Mozilla’s Javascript platform supports returning multiple values, as of version 1.7. I don’t know when that got incorporated into the XUL platform, but the features from 1.7 are usable there. In fact, we already use this in ColorFish:

this.getHSL = function () {
    var h, s, l;

    // ...

    return [h, s, l]
}

The last line returns an array with three values. This is how we pass back multiple values. If we are only interested in one return value then we can use this approach:

this.getHue = function(){
    return this.getHSL()[0];
}

this.getSaturation = function(){
    return this.getHSL()[1];
}

this.getLightness = function() {
    return this.getHSL()[2];
}

We can also get all of the values using destructuring binding. That is a fancy way of saying that when we assign a value, the left side of the assignment describes the shape of the value on the right side. For example:

var [h, s, l] = getHSL();
print(h);
print(s);
print(l);

On the first line, the left side matches the shape of the right side, the three-value array returned by getHSL(). If needed, we can ignore certain values.

var [h, , l] = getHSL();

// This is also legal if we don’t care about return values.  The
// difference between this and just calling getHSL() is that this
// makes it clear we are ignoring the return values.

var [,,] = getHSL();

This mechanism is intended to be the main way we pass back multiple-values in Javascript on the Mozilla platform.
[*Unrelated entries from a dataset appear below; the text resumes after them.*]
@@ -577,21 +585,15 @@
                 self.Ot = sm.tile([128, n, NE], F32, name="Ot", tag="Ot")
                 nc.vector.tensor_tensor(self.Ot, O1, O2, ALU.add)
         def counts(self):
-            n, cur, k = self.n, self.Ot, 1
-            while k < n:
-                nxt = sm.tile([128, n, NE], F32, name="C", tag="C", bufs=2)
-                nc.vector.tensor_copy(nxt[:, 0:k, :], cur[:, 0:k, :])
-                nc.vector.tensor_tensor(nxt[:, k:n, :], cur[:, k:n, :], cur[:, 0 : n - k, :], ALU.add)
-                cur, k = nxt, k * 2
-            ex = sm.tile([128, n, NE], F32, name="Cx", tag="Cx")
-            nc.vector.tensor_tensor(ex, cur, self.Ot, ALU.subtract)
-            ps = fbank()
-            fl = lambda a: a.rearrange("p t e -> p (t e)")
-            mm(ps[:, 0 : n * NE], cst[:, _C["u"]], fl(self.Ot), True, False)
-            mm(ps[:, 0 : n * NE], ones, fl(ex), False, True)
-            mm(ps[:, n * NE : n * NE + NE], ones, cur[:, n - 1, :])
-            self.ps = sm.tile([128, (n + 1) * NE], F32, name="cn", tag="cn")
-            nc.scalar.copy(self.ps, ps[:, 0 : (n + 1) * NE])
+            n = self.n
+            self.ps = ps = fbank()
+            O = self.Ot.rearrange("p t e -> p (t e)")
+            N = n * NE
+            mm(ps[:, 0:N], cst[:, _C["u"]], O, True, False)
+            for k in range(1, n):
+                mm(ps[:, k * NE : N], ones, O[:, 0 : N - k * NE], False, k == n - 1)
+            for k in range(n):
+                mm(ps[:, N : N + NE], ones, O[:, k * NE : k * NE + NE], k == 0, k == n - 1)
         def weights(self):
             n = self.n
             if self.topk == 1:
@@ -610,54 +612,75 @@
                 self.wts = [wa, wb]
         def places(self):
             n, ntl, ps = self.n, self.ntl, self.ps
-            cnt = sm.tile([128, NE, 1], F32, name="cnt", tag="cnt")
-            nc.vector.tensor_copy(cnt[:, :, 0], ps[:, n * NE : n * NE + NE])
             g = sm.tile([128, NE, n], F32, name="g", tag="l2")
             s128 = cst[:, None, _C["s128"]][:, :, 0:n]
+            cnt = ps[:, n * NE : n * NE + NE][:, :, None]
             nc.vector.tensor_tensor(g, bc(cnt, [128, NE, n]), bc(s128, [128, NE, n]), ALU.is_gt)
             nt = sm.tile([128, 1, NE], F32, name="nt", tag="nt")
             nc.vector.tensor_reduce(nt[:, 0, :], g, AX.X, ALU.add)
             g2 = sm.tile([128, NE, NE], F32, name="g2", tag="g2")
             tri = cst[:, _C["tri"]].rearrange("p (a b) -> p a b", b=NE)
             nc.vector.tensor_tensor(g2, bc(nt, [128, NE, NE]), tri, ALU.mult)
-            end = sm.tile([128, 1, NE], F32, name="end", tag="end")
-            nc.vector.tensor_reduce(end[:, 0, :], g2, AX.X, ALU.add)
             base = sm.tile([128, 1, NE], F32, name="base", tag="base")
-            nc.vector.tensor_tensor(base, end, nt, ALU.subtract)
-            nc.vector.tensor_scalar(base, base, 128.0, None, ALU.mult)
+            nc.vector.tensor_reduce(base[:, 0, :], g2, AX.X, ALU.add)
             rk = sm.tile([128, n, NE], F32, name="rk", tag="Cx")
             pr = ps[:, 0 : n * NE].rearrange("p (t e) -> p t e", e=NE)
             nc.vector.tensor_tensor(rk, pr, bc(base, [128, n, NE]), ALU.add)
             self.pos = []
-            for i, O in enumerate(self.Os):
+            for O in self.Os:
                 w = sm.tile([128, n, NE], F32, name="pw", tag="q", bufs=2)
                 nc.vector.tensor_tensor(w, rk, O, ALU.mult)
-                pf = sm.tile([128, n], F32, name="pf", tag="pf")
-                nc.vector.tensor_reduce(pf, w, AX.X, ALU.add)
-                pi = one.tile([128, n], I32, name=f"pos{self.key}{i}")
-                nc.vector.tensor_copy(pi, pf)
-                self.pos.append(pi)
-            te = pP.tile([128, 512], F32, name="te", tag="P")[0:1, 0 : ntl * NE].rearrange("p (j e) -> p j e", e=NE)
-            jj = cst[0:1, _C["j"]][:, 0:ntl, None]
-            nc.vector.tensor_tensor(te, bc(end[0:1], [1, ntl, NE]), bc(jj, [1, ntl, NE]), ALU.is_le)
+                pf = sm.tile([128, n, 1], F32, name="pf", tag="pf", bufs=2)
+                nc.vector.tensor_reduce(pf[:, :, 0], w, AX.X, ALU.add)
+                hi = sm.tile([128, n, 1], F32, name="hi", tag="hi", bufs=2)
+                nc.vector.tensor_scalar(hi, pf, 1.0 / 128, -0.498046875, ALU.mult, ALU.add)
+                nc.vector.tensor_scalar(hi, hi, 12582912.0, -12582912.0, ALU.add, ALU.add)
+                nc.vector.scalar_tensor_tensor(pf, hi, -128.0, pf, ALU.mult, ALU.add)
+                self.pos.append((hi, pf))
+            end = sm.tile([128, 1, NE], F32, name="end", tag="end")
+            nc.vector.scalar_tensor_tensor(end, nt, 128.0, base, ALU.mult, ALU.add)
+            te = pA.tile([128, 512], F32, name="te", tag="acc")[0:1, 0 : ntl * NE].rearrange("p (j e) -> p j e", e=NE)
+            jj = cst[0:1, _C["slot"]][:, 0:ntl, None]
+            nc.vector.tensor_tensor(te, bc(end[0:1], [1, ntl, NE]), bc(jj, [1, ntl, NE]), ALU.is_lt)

But destructuring has other uses. The multiple assignments happen in parallel, not in sequence. So we can use destructuring to swap values without the need for temporary variables.

[a, b, c] = [c, a, b]

// Now a = c, b = a, and c = b

We can also use destructuring to get at objects.
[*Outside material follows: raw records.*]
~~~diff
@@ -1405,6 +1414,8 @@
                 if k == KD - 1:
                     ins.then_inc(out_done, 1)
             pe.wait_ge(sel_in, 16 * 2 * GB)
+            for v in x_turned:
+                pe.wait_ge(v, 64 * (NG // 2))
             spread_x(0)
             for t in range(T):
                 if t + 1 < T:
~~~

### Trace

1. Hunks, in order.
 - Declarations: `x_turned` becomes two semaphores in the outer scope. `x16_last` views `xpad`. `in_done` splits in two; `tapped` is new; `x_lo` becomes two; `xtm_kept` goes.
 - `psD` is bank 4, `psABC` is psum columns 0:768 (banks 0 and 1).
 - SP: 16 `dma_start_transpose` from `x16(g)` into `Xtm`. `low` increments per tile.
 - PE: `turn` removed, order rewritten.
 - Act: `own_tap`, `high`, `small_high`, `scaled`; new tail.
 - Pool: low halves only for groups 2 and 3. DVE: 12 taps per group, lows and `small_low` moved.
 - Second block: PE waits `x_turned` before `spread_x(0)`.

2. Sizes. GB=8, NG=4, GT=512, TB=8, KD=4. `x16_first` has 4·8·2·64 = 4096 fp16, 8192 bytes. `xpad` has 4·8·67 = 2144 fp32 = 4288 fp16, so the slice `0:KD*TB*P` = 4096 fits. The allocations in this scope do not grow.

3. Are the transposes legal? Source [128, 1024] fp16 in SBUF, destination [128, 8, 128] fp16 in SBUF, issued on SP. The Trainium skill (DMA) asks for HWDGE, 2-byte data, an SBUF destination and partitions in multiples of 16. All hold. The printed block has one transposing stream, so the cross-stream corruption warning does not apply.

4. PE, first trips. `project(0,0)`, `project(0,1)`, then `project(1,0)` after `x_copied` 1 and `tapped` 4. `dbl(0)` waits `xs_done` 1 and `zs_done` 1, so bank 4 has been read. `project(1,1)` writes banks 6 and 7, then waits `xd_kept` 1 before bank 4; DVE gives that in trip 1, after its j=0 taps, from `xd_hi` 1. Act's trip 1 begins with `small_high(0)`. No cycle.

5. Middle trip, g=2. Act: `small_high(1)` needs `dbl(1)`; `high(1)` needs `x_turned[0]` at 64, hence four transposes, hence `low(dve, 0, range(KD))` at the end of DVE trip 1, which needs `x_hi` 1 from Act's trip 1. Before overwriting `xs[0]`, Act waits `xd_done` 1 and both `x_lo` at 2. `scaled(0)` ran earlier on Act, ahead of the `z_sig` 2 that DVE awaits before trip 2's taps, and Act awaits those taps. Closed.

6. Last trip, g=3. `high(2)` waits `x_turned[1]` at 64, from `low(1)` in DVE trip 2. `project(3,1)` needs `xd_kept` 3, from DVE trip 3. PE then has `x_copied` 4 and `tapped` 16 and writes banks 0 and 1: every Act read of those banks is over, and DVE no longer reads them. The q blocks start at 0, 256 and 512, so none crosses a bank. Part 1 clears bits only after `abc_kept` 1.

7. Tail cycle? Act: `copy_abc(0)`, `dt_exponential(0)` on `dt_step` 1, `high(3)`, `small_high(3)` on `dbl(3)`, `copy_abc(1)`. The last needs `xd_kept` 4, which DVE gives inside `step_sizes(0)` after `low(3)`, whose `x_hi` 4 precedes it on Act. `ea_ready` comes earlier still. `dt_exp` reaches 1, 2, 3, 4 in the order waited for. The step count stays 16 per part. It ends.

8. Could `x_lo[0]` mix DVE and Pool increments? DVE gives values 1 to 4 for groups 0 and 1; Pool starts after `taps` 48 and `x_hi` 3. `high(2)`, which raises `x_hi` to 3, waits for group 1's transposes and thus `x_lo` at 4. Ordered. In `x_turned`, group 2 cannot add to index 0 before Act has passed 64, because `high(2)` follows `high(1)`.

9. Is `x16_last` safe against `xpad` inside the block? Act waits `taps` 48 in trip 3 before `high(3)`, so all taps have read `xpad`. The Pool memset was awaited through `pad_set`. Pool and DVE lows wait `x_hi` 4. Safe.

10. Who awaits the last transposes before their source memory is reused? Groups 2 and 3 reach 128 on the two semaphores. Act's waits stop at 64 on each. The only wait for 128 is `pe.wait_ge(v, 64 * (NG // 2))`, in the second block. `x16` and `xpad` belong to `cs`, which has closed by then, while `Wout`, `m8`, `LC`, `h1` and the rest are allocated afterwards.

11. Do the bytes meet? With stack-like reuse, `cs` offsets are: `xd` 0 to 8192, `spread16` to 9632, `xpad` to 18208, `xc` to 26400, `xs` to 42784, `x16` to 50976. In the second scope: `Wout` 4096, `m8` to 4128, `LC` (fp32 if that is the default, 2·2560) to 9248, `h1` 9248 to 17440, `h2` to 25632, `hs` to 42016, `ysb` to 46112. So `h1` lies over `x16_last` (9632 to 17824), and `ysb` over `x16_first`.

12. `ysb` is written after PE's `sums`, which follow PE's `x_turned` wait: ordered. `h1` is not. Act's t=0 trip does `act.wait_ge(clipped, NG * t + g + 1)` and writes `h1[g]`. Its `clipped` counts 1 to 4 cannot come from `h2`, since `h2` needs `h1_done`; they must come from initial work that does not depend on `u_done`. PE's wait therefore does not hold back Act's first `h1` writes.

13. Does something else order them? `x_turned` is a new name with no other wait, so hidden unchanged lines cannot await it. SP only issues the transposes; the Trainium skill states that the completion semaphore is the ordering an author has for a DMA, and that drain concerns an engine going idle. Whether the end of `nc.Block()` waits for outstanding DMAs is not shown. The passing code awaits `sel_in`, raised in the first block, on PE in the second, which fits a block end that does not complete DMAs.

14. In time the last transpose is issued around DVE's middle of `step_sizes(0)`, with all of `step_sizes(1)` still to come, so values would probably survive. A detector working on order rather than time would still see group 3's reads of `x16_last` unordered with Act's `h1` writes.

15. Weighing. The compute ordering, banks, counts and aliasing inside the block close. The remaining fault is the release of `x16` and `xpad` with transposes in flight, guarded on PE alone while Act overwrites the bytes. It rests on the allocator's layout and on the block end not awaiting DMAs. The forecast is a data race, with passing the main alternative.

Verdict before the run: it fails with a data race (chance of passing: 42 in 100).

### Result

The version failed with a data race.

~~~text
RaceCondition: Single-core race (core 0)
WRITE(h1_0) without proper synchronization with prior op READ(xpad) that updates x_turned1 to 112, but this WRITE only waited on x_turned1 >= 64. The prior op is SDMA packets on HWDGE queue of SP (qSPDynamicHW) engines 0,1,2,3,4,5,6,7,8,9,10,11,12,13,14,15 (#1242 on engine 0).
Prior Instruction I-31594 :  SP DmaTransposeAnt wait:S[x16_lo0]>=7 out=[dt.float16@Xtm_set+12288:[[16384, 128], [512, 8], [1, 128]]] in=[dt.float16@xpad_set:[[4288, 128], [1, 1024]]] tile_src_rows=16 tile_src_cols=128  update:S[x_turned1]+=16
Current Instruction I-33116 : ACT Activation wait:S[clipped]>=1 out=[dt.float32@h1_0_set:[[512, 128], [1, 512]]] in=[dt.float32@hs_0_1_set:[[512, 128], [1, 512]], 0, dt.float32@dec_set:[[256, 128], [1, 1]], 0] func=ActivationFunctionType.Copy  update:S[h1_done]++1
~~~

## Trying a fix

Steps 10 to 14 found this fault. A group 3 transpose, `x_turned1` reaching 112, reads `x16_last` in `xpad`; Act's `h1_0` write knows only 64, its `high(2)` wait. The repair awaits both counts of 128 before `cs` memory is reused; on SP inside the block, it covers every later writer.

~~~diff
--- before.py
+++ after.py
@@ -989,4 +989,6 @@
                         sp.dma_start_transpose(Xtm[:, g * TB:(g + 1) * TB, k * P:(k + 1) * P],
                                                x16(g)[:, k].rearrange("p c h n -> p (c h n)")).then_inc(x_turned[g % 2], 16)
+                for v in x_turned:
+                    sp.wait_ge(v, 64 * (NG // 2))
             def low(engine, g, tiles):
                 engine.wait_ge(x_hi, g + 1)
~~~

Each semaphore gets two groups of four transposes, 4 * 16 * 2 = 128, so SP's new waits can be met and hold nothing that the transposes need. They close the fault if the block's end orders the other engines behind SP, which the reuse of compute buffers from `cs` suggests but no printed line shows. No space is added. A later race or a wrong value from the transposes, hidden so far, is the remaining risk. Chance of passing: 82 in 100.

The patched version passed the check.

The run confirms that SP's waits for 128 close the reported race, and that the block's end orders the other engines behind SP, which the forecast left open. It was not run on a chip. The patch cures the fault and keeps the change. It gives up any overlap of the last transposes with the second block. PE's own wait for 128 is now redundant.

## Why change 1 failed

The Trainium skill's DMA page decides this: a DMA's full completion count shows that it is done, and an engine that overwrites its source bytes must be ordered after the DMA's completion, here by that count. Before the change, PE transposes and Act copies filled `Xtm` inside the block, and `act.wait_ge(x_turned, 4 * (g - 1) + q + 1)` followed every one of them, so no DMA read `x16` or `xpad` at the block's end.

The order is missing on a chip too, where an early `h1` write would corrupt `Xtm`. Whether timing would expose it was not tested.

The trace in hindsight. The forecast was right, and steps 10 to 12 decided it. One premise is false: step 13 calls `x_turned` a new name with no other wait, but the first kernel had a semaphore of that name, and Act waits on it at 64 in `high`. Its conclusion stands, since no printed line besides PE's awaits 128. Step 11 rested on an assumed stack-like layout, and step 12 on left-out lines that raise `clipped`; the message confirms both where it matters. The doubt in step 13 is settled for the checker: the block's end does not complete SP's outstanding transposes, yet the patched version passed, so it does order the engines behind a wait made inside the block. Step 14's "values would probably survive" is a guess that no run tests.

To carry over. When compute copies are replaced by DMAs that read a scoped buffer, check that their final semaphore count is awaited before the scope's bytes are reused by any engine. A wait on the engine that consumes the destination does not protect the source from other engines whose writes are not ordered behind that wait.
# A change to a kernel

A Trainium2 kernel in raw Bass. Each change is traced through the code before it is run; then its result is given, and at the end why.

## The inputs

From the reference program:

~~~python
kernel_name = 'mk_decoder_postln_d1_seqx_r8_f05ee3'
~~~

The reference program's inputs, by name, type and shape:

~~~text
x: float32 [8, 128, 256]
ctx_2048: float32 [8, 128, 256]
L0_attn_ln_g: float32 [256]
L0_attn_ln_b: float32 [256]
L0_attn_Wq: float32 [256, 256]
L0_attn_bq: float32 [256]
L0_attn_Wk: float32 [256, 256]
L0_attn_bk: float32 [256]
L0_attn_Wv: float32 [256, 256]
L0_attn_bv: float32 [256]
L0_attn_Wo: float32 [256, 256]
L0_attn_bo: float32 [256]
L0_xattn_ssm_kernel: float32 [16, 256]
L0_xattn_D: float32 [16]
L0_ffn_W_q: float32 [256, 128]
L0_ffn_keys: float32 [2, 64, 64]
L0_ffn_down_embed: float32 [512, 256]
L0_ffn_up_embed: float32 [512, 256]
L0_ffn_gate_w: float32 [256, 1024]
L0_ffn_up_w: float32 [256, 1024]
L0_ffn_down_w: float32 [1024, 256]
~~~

var Lobby = { first: “Lobby”, last: “Jones” };

for (let [name, value] in Lobby) {
    // ...
}

Here we pull out each name and value of the properties as a pair. If we have a complex object, we can use an object on the left side of our bind to describe only the properties we want to extract into variables. Here is a good example from Mozilla’s site:

var people = [
  {
    name: "Mike Smith",
    family: {
      mother: "Jane Smith",
      father: "Harry Smith",
      sister: "Samantha Smith"
    },
    age: 35
  },
  {
    name: "Tom Jones",
    family: {
      mother: "Norah Jones",
      father: "Richard Jones",
      brother: "Howard Jones"
    },
    age: 25
  }
];

for each (let {name: n, family: { father: f } } in people) {
    print("Name: " + n + ", Father: " + f);
}

The key part here is the object sturcture to the left of ‘in’.

{
    name: n,
    family: {
        father: f
    }
}

This tells Javascript to pull out the name property and bind its value to ‘n’, and to take out the father property from inside the family object and bind that to ‘f’. This object is just a partial blueprint of the structure of ‘people’, naming the properties that we care about.